Home INDUSTRY NEWS MERCEDES-BENZ AND THE FUTURE OF AUTOMOTIVE ECOSYSTEMS

MERCEDES-BENZ AND THE FUTURE OF AUTOMOTIVE ECOSYSTEMS

NEW MB.OS GOES CONVERSATIONAL

Cars have always been a very personal choice, and Mercedes-Benz understands its customers better than most. Making you feel special has always been part of the brand’s appeal, and now it aims to elevate that experience with its new Mercedes-Benz Operating System, or MB.OS.

Launching alongside the all-new electric CLA, built on Mercedes-Benz’s Modular Architecture platform, MB.OS represents a significant shift in how vehicles function and evolve. This ‘EV-first’ platform runs on an 800 V system, but the real breakthrough lies in the software that powers the car’s digital ecosystem.

MB.OS is a fully independent chip-to-cloud system developed exclusively for Mercedes-Benz vehicles. It connects the car’s hardware, high-performance computing units, proprietary cloud and over-the-air update capability into one seamless network. This means your Mercedes-Benz no longer needs to visit a dealership for software updates. Instead, updates happen automatically, often overnight, ensuring the vehicle continues to improve over time.

Much like a smartphone, MB.OS allows the car to gain new features as they become available. Owners can also activate additional functionality through Feature-on-Demand, enabling the vehicle to adapt long after it leaves the showroom.

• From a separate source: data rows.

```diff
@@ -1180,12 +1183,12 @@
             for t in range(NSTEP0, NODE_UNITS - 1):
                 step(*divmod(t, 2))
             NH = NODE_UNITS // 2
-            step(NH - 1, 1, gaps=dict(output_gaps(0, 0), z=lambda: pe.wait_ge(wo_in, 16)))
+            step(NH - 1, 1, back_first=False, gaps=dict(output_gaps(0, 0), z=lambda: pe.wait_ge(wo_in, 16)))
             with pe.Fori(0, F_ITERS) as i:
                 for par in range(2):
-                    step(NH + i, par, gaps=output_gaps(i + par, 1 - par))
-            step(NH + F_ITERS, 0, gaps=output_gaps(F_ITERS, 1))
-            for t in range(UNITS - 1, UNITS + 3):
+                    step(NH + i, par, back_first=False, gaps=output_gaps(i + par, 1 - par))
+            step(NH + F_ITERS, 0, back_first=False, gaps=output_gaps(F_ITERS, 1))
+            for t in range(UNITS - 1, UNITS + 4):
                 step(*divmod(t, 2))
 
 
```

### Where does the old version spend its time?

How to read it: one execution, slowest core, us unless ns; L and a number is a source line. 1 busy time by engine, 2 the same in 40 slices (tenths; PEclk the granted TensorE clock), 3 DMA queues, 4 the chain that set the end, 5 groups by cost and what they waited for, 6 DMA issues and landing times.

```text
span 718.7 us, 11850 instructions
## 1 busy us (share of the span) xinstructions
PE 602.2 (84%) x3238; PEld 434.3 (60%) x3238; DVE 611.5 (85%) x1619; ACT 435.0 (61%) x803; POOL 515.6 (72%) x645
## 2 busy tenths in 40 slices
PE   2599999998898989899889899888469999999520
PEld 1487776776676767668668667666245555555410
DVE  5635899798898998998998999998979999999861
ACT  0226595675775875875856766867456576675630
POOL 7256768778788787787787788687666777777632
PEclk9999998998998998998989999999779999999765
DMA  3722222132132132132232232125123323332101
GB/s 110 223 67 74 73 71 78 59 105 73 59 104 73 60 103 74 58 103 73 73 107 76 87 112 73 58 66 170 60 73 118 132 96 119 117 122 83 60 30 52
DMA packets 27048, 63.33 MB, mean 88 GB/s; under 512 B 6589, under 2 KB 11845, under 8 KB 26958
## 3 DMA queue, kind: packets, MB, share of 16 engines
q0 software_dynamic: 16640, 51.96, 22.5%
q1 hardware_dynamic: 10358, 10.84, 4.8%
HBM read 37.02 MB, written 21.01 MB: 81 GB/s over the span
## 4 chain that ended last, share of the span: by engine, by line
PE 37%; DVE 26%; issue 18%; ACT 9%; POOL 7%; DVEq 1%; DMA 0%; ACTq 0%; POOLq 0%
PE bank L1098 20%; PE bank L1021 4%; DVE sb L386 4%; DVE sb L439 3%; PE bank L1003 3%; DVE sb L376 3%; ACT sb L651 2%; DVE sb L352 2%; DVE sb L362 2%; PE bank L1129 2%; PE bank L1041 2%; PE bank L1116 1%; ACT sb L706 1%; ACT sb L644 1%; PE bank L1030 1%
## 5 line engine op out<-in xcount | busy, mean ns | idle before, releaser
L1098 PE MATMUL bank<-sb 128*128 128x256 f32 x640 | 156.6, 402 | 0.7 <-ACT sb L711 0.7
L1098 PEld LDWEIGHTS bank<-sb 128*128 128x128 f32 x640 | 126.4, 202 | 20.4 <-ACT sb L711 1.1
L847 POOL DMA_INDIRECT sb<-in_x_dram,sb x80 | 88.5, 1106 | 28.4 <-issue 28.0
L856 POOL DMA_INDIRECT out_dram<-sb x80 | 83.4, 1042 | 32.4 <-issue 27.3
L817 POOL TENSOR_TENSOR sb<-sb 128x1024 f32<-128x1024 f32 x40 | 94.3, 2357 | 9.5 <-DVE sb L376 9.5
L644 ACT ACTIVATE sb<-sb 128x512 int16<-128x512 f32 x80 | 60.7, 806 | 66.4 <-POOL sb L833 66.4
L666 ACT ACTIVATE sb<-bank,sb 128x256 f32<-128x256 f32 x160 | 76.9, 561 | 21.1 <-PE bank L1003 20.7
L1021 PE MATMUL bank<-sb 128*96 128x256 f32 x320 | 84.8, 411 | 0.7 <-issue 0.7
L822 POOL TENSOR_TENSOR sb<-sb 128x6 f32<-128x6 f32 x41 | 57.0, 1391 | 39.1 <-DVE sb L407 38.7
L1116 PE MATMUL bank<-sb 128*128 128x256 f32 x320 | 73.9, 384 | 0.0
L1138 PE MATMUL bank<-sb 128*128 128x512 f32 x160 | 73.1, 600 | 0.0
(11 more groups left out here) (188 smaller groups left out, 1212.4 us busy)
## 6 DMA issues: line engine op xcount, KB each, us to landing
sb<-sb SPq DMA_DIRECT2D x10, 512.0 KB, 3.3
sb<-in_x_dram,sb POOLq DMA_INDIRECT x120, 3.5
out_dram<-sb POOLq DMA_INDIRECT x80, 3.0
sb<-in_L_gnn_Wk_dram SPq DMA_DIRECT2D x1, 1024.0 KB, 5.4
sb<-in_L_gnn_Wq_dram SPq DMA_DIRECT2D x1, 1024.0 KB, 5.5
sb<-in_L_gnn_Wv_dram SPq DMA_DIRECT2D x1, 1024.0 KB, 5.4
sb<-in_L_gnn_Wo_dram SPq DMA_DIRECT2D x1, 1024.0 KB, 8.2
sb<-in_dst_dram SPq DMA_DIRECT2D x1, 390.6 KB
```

It ensures the car remains current, relevant and tailored to its owner.

However, the true strength of MB.OS lies in its artificial intelligence capabilities. The system transforms voice control into something far more intuitive and proactive. Instead of simply responding to commands, it anticipates your needs.

For example, if you tell the car that you are cold, it will not just open the climate control menu. It may increase the cabin temperature, activate heated seats and adjust airflow automatically. More importantly, it remembers your preferences and applies them in future without being prompted.

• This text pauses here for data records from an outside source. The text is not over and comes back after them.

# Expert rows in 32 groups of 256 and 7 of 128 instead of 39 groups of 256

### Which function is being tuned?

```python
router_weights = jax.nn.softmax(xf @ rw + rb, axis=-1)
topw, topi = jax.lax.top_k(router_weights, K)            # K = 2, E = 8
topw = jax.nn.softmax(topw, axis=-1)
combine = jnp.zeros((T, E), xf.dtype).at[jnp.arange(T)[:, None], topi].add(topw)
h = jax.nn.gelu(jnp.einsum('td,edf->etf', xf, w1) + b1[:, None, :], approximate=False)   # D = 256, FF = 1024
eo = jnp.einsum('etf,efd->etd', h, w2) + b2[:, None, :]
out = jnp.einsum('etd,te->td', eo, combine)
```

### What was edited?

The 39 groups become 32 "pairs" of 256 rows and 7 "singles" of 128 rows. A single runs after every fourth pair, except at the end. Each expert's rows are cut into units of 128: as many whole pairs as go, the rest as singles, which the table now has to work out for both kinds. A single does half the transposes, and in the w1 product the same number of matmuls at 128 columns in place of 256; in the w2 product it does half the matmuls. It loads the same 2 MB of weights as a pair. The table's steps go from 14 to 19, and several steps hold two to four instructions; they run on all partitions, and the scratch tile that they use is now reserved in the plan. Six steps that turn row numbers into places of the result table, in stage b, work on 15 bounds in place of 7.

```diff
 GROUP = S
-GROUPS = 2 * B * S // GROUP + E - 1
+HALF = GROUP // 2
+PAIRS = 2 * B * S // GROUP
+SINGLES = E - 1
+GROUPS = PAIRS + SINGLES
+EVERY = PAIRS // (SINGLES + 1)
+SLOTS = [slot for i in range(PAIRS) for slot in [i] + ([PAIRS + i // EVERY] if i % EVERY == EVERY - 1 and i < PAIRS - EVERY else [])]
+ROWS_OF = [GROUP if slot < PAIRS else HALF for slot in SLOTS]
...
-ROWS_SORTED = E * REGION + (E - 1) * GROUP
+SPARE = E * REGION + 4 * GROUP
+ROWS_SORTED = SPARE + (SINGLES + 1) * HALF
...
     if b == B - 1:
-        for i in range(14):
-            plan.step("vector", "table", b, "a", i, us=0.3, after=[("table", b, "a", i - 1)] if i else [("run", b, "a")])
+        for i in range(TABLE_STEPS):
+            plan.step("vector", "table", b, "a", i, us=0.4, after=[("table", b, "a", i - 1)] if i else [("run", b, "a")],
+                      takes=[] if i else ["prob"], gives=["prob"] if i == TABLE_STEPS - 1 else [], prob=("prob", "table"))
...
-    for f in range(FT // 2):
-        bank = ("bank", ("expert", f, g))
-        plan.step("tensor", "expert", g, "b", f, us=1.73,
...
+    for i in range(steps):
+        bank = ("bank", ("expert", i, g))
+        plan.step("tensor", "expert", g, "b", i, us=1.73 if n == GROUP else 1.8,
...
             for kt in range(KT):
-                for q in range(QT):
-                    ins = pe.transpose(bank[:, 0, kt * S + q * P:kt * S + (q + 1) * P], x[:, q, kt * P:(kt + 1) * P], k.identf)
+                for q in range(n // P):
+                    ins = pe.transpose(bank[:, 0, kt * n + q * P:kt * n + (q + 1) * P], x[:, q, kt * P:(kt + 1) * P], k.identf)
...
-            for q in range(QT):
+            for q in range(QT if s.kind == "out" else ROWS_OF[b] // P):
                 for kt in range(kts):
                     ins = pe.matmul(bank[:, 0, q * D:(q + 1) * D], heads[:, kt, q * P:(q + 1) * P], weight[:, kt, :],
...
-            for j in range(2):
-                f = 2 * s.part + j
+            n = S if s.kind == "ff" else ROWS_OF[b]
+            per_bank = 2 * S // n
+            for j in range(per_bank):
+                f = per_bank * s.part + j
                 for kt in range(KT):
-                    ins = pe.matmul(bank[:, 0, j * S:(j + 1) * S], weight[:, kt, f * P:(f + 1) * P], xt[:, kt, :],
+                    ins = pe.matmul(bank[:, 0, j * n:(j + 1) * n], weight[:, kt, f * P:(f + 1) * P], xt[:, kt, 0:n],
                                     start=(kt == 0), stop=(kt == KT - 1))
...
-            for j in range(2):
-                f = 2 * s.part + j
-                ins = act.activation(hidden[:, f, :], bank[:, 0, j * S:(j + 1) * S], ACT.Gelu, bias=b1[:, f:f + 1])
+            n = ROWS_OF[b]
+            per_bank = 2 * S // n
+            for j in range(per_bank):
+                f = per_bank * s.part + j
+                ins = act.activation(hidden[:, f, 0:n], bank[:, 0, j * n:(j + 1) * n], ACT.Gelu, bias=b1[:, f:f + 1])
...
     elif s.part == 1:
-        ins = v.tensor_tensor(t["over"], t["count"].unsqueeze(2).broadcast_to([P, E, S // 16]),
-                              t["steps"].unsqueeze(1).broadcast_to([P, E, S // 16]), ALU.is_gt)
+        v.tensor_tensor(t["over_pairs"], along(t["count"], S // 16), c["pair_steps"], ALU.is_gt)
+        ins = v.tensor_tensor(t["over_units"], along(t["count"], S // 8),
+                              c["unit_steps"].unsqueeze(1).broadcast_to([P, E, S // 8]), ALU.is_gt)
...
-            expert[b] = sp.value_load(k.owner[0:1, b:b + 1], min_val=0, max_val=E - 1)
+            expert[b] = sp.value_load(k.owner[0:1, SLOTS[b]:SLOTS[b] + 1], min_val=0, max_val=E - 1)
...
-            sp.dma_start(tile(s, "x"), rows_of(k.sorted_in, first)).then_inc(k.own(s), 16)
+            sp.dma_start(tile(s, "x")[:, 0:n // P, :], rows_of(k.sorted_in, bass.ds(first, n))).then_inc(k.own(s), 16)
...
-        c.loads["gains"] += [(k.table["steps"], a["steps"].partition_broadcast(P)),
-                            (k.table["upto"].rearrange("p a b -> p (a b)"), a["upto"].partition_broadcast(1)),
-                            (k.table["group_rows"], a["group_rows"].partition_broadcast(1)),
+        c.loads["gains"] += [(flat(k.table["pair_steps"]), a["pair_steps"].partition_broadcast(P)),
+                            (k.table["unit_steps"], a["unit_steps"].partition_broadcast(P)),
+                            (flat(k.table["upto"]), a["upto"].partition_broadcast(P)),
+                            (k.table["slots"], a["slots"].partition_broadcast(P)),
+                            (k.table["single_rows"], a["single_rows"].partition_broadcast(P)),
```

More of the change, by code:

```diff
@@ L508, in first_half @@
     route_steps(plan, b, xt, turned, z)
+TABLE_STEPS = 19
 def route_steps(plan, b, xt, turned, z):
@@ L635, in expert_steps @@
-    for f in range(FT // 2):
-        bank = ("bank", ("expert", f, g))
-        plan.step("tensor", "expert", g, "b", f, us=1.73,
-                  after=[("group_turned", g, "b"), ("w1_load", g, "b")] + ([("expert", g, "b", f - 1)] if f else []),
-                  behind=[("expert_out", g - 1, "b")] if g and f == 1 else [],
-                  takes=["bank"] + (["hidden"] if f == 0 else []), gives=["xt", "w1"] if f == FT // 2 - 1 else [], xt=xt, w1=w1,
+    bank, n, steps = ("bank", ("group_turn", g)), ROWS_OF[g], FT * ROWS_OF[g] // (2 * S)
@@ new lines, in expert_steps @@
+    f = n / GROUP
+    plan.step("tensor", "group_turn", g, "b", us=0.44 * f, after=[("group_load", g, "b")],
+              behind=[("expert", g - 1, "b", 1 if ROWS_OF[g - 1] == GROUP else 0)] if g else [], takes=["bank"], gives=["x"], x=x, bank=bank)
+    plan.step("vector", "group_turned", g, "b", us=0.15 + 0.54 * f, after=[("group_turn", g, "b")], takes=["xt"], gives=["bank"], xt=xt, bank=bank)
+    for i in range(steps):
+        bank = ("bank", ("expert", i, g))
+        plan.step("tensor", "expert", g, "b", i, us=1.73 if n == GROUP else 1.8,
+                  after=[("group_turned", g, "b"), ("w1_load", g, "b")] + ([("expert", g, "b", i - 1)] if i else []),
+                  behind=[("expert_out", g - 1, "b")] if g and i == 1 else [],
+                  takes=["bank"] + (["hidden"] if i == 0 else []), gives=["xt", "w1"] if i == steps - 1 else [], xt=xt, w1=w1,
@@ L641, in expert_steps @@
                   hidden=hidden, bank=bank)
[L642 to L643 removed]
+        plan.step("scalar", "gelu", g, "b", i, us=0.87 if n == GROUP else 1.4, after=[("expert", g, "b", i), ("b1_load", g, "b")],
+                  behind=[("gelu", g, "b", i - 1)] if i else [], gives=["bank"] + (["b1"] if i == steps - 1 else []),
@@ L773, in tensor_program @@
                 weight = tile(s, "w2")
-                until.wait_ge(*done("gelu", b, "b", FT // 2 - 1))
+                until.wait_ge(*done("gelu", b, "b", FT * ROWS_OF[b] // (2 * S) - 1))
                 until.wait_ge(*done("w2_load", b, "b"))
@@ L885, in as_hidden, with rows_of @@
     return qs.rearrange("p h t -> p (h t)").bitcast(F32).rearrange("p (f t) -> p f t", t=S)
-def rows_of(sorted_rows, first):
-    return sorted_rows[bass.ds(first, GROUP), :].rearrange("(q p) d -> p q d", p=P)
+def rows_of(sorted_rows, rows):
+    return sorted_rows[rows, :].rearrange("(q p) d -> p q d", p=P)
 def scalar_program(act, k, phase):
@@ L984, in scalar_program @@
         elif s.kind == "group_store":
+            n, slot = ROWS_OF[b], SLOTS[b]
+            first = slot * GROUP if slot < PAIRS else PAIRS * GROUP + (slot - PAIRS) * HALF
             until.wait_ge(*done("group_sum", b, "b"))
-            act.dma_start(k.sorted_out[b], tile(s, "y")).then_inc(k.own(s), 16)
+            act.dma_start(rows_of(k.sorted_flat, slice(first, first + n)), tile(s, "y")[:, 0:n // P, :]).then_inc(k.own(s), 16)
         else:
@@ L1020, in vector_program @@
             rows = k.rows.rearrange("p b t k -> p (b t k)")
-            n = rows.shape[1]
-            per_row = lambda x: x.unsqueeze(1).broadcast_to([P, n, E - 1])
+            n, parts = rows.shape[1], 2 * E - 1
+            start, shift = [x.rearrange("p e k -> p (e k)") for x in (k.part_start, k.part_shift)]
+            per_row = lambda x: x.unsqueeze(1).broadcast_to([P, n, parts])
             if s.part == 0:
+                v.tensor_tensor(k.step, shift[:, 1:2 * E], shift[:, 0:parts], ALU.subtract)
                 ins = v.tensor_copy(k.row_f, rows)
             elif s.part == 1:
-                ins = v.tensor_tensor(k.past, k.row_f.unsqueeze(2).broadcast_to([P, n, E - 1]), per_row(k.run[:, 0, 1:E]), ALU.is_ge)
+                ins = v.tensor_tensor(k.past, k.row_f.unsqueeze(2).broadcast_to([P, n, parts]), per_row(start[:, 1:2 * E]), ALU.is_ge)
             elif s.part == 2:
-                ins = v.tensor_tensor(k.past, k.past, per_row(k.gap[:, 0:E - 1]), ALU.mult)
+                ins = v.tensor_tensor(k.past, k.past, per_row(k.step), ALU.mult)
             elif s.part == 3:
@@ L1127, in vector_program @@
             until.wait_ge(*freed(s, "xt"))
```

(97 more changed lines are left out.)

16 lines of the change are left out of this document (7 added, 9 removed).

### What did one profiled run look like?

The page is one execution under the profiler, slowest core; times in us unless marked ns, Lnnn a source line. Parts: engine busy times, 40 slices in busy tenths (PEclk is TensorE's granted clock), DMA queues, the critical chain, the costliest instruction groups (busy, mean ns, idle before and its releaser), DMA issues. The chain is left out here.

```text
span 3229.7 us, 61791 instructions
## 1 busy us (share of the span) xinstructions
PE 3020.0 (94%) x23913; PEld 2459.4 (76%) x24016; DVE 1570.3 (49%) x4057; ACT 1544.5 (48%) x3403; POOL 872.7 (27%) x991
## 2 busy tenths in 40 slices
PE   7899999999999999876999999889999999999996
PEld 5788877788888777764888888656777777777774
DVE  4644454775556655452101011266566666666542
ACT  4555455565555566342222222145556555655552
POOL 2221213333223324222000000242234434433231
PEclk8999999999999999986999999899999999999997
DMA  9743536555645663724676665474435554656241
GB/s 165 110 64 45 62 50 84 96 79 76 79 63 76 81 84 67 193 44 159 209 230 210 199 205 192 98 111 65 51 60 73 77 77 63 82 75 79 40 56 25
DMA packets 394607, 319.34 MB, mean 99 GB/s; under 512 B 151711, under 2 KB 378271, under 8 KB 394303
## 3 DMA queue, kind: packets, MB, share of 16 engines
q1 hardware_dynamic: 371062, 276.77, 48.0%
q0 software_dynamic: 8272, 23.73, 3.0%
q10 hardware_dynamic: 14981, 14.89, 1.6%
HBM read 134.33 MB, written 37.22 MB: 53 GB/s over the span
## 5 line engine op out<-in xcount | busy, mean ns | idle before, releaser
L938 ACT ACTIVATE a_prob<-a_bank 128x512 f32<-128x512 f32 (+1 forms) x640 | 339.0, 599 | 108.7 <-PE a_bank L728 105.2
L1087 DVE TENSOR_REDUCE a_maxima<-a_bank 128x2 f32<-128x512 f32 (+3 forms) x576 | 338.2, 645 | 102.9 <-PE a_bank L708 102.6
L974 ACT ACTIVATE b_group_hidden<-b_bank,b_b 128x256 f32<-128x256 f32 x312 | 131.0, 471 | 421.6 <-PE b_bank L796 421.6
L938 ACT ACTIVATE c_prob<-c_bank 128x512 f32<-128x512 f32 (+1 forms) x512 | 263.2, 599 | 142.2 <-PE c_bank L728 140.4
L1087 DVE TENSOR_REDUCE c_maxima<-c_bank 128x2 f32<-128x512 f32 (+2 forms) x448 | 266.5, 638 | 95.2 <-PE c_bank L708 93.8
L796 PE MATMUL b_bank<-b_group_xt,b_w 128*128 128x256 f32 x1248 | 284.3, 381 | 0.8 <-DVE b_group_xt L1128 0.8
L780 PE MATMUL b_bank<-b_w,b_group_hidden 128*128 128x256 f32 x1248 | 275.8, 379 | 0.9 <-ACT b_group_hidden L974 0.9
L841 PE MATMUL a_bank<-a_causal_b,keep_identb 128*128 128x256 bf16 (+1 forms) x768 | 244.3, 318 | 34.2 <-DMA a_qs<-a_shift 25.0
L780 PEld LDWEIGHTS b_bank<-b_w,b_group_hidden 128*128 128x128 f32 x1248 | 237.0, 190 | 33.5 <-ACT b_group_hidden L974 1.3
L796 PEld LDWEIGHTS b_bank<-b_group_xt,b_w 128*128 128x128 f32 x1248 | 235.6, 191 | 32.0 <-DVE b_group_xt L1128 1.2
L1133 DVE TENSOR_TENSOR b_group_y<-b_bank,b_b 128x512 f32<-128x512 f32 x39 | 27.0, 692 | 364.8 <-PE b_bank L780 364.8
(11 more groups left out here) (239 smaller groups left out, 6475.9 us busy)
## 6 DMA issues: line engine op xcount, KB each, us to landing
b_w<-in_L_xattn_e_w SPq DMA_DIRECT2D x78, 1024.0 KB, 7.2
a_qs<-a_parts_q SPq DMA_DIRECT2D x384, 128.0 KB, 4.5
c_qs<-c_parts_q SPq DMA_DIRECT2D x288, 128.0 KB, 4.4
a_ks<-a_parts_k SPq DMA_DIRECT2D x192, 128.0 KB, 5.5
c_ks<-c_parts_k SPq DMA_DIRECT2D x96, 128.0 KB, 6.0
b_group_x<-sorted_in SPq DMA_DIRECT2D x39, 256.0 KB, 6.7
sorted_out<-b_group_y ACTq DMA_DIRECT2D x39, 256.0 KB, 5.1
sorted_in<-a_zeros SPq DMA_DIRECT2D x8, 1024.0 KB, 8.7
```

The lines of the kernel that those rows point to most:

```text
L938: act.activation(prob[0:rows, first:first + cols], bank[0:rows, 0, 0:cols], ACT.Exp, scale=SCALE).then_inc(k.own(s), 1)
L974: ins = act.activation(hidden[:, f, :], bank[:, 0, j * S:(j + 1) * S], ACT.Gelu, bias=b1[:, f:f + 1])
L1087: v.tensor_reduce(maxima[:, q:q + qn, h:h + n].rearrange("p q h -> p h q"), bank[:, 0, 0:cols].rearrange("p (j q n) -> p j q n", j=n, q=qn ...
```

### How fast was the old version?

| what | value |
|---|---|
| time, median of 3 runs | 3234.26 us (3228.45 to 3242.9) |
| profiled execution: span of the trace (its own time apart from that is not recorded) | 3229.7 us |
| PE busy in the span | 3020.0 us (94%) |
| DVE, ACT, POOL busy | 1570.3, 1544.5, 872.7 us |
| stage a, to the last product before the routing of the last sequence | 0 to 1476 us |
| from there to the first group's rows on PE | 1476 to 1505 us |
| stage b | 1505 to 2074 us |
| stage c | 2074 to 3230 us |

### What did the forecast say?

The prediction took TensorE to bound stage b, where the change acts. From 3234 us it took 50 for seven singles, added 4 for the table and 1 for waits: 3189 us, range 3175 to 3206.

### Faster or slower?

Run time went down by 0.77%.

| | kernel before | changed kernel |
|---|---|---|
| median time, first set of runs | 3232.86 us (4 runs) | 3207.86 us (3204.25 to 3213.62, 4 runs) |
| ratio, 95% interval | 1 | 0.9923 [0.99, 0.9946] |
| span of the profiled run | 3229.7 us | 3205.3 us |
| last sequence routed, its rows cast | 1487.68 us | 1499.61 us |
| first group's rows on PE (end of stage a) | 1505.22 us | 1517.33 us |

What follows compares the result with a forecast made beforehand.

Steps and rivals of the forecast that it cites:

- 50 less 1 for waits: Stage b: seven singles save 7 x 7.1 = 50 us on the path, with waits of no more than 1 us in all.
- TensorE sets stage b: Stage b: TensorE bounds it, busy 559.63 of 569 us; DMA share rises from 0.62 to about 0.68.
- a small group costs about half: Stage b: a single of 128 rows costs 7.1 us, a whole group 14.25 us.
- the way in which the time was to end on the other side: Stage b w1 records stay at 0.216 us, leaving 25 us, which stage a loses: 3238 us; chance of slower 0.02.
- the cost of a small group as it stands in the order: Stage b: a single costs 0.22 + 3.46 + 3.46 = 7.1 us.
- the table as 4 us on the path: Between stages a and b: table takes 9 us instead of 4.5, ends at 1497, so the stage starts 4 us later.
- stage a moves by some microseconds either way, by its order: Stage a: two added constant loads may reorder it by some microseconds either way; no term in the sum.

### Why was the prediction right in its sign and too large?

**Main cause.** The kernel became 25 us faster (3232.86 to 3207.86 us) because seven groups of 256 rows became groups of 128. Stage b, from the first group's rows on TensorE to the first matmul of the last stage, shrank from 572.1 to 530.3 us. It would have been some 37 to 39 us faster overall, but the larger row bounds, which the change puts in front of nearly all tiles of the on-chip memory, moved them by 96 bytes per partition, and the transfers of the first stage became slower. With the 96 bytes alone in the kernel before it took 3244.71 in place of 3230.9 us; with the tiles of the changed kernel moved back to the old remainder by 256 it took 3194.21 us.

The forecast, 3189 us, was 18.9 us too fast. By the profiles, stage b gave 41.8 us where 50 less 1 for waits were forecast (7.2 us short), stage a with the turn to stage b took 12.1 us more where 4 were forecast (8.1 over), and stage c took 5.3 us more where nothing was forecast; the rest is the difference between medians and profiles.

The system goes beyond basic voice control by enabling natural, conversational interaction. MB.OS can understand tone, context and intent, remembering previous interactions and responding accordingly. It integrates real-time data and uses natural language processing to provide meaningful, contextual responses, creating an experience that feels intuitive and personal.

What sets MB.OS apart is that it is not based on Android Automotive. Every element has been developed specifically for Mercedes-Benz, ensuring seamless integration between hardware and software. This unified approach improves performance across key systems, including advanced driver assistance technologies such as LiDAR-supported safety features and collision-prevention systems, enabling them to react faster and more reliably.

Biometric authentication adds another layer of personalisation and security. Using facial recognition or fingerprint identification, the system can recognise individual drivers and load their cloud-based profiles. This allows any MB.OS-equipped Mercedes-Benz to instantly adapt to its driver’s preferences.

MB.OS represents the next step in automotive evolution. It does not just offer a glimpse into the future. It brings it into the present, redefining what it means to interact with your car.

NEURALINK AND THE MINDS IT RESTS UPON

Medicine, miracles, and science often look very alike; whichever way you look at it, the option of offering freedom of movement through Neuralink to people who have never had the privilege is the combined effort of all three.

Officially, the world has twenty-one people with Neuralink implants as part of the extended human trials. Neuralink’s first patient, Nolan Arbaugh, paralysed from the shoulders down, had the ‘Link’ implant in 2024, gained the ability to control a cursor, play Mario Kart, and write text messages to loved ones with only the power of his thoughts. 

Setbacks happen, though. 

Within the first three months of Nolan having the link implant, 85% of the Neuralinks’ threads retracted, rendering them unresponsive. The science works, but the medicine has a problem. Implanting the device and making it durable has surprisingly been the more difficult problem to solve, the brain proving a difficult environment to tame. 

Neuralink has since streamlined the implantation and achieved far more consistent results, shifting its focus from controlling cursors on a screen to operating robotic arms, vision restoration, and broader neurological treatments, going further than the miracle of restoring physical freedoms to people with paraplegia and building a brain operating system.

Two years on, Nolan Arbaugh is now working as a motivational speaker and is more independent than ever. 

The science is proven valid, the medicine refined, but can they bring the Neuralinks miracle to the world?